For Windows users who don’t already have make, open an MSYS2 terminal and type:

pacman -S make

Then, you will need to add the location of make.exe to your PATH environment variable. Look in both C:\msys64\mingw64\bin and C:\msys64\usr\bin – copy the address of whichever location contains make.exe.

Click Start, type Environment variables, and select “Edit the system environment variables”). Click “Environment Variables..”, then find Path under System variables and click “Edit…”. Click “New”, paste in the address you copied in the previous step, and click OK three times to dismiss each frame.

Mac users

For Windows users who don’t already have make, open the terminal and enter:

xcode-select --install

Extern Variables

Sometimes when our program is in multiple files, we still want to define variables that are visible to each file.

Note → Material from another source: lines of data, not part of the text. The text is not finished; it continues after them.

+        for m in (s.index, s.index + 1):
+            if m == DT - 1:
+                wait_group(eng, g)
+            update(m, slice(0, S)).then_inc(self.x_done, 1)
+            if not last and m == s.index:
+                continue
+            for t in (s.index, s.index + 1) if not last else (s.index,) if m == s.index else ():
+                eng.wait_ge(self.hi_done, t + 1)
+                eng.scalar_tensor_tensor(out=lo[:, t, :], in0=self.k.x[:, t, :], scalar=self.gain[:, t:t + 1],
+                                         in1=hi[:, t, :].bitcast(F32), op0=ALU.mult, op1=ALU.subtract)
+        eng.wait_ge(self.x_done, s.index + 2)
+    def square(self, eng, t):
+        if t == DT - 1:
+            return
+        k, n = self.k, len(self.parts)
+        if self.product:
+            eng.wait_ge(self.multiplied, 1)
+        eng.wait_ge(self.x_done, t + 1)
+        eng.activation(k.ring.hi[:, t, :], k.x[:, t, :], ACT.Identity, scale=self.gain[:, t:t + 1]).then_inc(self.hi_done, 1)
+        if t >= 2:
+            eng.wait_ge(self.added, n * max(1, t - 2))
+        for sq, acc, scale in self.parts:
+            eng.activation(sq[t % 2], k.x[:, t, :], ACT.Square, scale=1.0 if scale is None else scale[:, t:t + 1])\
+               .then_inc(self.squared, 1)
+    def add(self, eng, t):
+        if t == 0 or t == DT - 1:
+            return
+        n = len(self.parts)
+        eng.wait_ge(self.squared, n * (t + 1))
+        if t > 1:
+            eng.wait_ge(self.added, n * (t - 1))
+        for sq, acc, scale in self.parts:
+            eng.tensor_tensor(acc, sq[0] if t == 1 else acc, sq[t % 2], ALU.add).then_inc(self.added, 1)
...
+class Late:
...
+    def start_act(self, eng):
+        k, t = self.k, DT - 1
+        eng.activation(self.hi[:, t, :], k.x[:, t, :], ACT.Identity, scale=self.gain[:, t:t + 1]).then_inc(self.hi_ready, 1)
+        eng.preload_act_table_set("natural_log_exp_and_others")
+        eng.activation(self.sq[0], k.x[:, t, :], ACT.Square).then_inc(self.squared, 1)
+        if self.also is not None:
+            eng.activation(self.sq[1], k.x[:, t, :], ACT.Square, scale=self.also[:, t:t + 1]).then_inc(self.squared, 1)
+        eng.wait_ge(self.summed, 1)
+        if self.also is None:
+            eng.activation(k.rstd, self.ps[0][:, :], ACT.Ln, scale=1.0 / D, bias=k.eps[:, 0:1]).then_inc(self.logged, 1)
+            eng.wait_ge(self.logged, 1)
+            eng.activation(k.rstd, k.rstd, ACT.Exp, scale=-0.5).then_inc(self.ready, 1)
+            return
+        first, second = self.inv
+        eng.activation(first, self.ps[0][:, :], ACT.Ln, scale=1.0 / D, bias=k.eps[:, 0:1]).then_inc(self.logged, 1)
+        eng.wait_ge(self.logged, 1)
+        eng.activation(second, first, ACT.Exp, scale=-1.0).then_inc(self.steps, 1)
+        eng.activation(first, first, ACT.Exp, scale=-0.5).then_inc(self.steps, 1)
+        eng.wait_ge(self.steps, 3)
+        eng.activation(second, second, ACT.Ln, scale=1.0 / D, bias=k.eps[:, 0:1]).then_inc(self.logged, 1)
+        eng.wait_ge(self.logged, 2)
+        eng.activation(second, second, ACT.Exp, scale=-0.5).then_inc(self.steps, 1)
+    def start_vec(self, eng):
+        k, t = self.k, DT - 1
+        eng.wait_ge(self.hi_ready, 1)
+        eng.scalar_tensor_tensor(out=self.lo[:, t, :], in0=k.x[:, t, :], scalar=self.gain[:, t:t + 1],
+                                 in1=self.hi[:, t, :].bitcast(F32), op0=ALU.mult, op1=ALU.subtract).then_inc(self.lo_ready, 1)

Here’s how to do this:

  1. Declare the global variable in a .h file. This can either be done in a .h file with some of your function prototypes, or in a special file, globals.h, that contains the declarations of all global variables. If you do use a special globals header file, it does not need a corresponding .c file.
  2. Include the .h file wherever you want to use the variable
  3. When you want to use the variable, declare:
extern type name;

where type is the type of the global variable, and name is its name. The extern keyword tells the compiler not to create a new variable, but instead to find the variable name declared in another file.

As an example, suppose we want to make the array size a global variable in our for our earlier statistics program. Here’s what we’d do:

//start of stats.h
#ifndef STATS_H
#define STATS_H

//define array size
int size;

//functions no longer need array lengths
int min(int*);
int max(int*);
double avg(int*);

#endif
//end of stats.h

////////////////////////////

//start of stats.c

//We must include the corresponding header file
#include "stats.h"

//say we're going to use the size variable
extern int size;

int min(int *vals) {
    int min = vals[0];
    int i;
    for (i = 1; i < size; i++) {
        if (vals[i] < min) {
            min = vals[i];
        }
    }

    return min;
}

int max(int *vals) {
    int max = vals[0];
    int i;
    for (i = 1; i < size; i++) {
        if (vals[i] > max) {
            max = vals[i];
        }
    }

    return max;
}

double avg(int *vals) {
    int sum = 0;
    int i;
    for (i = 0; i < size; i++) {
        sum += vals[i];
    }

    return sum/(double)size;
}
//end of stats.c

/////////////////////////

//start of prog.c
#include <stdio.h>
#include <stdlib.h>

//include our header file
//use "" since it is in the current directory
#include "stats.h"

//declare that we're using the size variable
extern int size;

int main() {
    int* nums;
    int i, length;

    printf("Enter size of array: ");
    scanf("%d", &length);

    nums = malloc(length*sizeof(int));
    for (i = 0; i < length; i++) {
        printf("Enter a number: ");
        scanf("%d", nums+i);
    }

    printf("The min is: %d\n", min(nums));
    printf("The max is: %d\n", max(nums));
    printf("The average is: %.2lf\n", avg(nums));

    return 0;
}

//end of prog.c

Notice that we declare the variable in a header file. When we want to use the size variable, we first include that header file. Then, we declare size as an extern variable.